Does somebody know an easy way to tackle these center manifold problems?
Consider the system \begin{align} \dot x&=ax^3+x^2y\\ \dot y &=-y+y^2+xy-x^3 \end{align} (a) Determine an approximation for the Center Manifold of this system.
(b) Use Center Manifold theory to investigate the stability of the origin $(x,y)=(0,0)$ depending on the parameter $a$ (so for $a<0,a>0$ and $a=0$).
It has to be written in some standard form I guess: \begin{align} \dot{x}&=Cx + F(x,y) \\ \dot{y}&=Py+G(x,y) \end{align} In this case this leads to:
$C=0$, $\quad$ $P=-1$, $\quad$ $F(x,y)=ax^{3}+x^{2}y$ $\quad$ and $G(x,y)=y^2+xy-x^3$.
Next we define an $h(x)$ as:
$$h(x)=a_2x^2+a_3x^3+a_4x^4+...$$
We take $\frac{\partial}{\partial x}h(x) = 2a_2x+3a_3x^2+4a_4x^3+...$ and substitute this into:
$$\frac{\partial}{\partial x}h(x)(Cx+F(x,h(x)))=Ph(x)+G(x,h(x))$$
which gives:
$$(2a_2x+3a_3x^2+4a_4x^3+...)(ax^3+x^2h(x)) \\ =-(a_2x^2+a_3x^3+a_4x^4+...)+(h(x)^2+xh(x)-x^3)$$
Which leads to:
$$2aa_2x^4+3aa_3x^5+4aa_4x^6+2a_2h(x)x^3+3a_3h(x)x^4+4a_4h(x)x^5 \\ =-a_2h(x)^2x^2-a_2h(x)x^3+a_3h(x)^2x^3+a_3h(x)x^4+a_4h(x)^2x^4-a_2x^5+a_4h(x)x^5-a_3x^6-a_4x^7$$
And then take $O(x^2)$ and $O(x^3)$ and leave out the other terms.
I really doubt if this is the way to do it.

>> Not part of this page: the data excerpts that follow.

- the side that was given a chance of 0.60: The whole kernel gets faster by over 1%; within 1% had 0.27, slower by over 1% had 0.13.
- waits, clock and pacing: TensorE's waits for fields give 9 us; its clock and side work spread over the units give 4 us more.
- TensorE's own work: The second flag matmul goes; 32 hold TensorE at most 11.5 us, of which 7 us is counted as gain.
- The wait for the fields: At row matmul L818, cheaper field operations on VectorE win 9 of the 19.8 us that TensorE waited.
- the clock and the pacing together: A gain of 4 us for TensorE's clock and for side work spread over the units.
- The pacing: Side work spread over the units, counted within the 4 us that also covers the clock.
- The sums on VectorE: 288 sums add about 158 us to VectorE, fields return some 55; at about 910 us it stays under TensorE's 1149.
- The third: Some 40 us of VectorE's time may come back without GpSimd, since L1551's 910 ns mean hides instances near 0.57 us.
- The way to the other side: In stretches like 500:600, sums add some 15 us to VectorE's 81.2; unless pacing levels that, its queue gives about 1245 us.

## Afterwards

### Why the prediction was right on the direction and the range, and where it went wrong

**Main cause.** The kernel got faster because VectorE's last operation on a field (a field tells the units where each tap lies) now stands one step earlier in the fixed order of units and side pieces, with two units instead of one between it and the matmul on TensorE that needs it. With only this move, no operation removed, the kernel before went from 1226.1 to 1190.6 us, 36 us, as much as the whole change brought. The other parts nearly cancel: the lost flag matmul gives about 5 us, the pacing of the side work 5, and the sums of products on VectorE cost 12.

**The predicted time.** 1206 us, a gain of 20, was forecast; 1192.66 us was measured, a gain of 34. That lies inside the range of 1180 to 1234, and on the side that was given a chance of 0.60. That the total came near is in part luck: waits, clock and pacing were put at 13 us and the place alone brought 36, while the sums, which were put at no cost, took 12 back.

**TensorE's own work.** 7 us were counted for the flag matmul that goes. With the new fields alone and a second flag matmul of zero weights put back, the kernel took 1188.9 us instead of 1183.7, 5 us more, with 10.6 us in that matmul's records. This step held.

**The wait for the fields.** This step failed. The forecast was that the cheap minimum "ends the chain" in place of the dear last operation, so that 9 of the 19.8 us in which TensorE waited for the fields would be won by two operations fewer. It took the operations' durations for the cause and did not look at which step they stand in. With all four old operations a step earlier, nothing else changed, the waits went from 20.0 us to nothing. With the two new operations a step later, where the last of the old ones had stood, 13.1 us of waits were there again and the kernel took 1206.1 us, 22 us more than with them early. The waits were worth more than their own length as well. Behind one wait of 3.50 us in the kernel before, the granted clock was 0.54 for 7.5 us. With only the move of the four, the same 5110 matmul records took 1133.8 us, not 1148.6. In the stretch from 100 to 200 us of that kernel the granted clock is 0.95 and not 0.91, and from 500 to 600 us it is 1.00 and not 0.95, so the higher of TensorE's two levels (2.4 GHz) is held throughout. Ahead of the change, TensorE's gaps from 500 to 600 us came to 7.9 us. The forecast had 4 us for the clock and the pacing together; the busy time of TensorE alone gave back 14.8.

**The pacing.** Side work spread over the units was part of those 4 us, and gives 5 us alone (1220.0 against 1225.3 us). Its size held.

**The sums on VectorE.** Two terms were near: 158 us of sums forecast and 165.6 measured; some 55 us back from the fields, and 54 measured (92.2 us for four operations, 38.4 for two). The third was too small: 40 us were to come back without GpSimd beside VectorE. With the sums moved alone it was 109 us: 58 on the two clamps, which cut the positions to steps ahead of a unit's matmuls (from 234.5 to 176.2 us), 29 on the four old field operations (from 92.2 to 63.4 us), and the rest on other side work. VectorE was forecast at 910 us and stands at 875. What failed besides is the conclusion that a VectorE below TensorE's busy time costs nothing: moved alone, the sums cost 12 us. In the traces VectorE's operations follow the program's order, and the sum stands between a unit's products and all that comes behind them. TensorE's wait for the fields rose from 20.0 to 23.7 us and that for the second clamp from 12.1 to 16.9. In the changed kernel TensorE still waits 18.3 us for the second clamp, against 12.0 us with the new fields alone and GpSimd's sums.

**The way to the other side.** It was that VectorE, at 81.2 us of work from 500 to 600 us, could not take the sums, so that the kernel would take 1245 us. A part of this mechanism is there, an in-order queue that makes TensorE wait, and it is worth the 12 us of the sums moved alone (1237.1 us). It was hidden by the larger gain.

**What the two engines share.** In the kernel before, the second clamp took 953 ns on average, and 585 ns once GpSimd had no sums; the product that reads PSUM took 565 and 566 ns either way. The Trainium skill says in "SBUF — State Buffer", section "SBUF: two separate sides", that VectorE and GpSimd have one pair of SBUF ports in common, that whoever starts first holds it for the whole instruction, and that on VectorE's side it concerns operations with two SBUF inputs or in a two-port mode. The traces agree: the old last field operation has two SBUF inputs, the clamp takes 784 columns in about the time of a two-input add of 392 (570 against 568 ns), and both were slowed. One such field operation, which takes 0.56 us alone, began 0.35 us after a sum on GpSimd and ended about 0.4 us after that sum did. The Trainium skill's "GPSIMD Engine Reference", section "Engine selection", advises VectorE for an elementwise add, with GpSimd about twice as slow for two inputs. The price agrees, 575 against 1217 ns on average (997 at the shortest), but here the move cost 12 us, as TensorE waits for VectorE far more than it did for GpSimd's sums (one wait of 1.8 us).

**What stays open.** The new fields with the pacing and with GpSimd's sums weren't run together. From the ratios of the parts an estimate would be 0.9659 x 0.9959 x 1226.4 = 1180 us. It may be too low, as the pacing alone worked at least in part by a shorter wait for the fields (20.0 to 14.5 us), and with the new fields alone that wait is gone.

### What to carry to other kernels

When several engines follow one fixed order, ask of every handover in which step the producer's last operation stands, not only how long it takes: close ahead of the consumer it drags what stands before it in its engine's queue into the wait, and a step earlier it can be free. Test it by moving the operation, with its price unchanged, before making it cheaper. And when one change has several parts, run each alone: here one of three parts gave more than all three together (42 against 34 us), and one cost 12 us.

For small $x$, the first equation tells us that $x$ moves slowly compared to the exponential decay of $y$. Now the (moving) equilibrium of the second equation is at the roots of that quadratic equation, giving roots at $y\approx 1-x$ and $y\approx -x^3$. The first is unstable and far away from $(0,0)$, the second tells us that the series for $h(x)$ starts with $-x^3$. $$ h(x)=-x^3+c_4x^4+c_5x^5+... $$ Inserted into the DE $h'(x)F(x,h(x))=-h(x)+G(x,h(x))$ results then in the lower power terms \begin{align} &x^5(-3+4c_4x+5c_5x^2+...)(a-x^2+c_4x^3+c_5x^4+....) \\&=x^3-c_4x^4-c_5x^5-...+x^6(-1+c_4x+c_5x^2+...)^2+x^4(-1+c_4x+c_5x^2+...)-x^3 \end{align} The third power terms on the right cancel. The 4th power terms give $$ 0=-c_4-1\implies c_4=-1. $$ In the fifth power we get terms on both sides $$ -3a=-c_5+c_4\implies c_5=3a-1 $$ Continuing to the 6th degree $$ 4c_4a=-c_6+1+c_5\implies c_6=7a $$ and so on.
The slow flow along the center manifold follows approximately the differential equation $$ \dot x = ax^3+x^2h(x)=ax^3-x^5-x^6+(3a-1)x^7+7ax^8+... $$ as the fast flow in $y$ direction will quickly revert any deviations towards the curve $y=h(x)$. For medium to large $a$ the stability is thus determined by the sign of $a$ while for small $a$ the picture can be refined to contain the next term $$ \dot x=x^3(a-x^2) $$ which gives a pitchfork bifurcation in direction of positive $a$ with stable equilibria at about $x=\pm\sqrt{a}$ and an unstable point at the origin.